▸ **What to work on**
Within the data below, find the string "items" and return each line where it occurs.

▸ **Data extracted from a collection**
************

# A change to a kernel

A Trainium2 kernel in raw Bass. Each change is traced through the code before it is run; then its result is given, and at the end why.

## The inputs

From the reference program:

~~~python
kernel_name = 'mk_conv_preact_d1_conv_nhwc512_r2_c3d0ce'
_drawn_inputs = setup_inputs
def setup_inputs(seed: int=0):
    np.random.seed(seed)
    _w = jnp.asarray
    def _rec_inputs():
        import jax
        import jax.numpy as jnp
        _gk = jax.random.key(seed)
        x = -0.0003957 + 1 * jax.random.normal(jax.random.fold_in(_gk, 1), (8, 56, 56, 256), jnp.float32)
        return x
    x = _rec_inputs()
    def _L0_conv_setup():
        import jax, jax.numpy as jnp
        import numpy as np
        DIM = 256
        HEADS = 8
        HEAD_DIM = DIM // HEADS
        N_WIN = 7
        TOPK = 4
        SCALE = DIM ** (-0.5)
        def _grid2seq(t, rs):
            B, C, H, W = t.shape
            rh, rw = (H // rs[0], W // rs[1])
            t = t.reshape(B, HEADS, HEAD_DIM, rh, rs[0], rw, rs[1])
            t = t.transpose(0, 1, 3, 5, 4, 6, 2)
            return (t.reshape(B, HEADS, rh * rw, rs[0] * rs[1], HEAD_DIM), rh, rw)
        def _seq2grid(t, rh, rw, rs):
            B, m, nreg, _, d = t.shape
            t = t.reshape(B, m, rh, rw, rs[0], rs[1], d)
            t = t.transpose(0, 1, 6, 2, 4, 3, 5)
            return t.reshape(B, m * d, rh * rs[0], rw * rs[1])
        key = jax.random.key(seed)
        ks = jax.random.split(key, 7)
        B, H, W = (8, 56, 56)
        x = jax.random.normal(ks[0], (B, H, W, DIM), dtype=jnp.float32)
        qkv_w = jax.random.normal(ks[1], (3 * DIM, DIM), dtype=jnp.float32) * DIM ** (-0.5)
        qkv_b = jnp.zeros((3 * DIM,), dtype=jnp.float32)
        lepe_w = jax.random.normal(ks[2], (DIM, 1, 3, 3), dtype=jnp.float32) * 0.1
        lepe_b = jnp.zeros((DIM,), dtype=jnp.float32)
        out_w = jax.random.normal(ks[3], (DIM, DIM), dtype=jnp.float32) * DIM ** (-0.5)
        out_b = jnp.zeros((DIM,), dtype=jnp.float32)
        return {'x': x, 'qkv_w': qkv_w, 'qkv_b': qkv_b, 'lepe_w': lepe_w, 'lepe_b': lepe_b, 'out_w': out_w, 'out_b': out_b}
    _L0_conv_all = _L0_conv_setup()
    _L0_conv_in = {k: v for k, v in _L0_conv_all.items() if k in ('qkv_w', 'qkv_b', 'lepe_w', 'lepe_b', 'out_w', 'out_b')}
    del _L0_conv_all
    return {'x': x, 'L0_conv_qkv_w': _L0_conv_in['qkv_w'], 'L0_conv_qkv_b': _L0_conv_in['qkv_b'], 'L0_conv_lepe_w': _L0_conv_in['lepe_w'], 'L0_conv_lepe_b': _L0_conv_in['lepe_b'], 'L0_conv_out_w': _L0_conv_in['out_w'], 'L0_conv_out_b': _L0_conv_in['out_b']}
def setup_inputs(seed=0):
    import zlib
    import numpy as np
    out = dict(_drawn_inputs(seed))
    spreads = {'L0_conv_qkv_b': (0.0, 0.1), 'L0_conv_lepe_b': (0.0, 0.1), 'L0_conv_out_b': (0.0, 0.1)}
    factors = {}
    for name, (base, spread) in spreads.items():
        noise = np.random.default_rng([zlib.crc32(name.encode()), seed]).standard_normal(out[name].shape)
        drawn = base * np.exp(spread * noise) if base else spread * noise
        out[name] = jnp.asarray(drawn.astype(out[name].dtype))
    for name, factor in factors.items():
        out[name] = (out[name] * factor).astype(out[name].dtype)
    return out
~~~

************

▸ **Response**
    _L0_conv_in = {k: v for k, v in _L0_conv_all.items() if k in ('qkv_w', 'qkv_b', 'lepe_w', 'lepe_b', 'out_w', 'out_b')}
    for name, (base, spread) in spreads.items():
    for name, factor in factors.items():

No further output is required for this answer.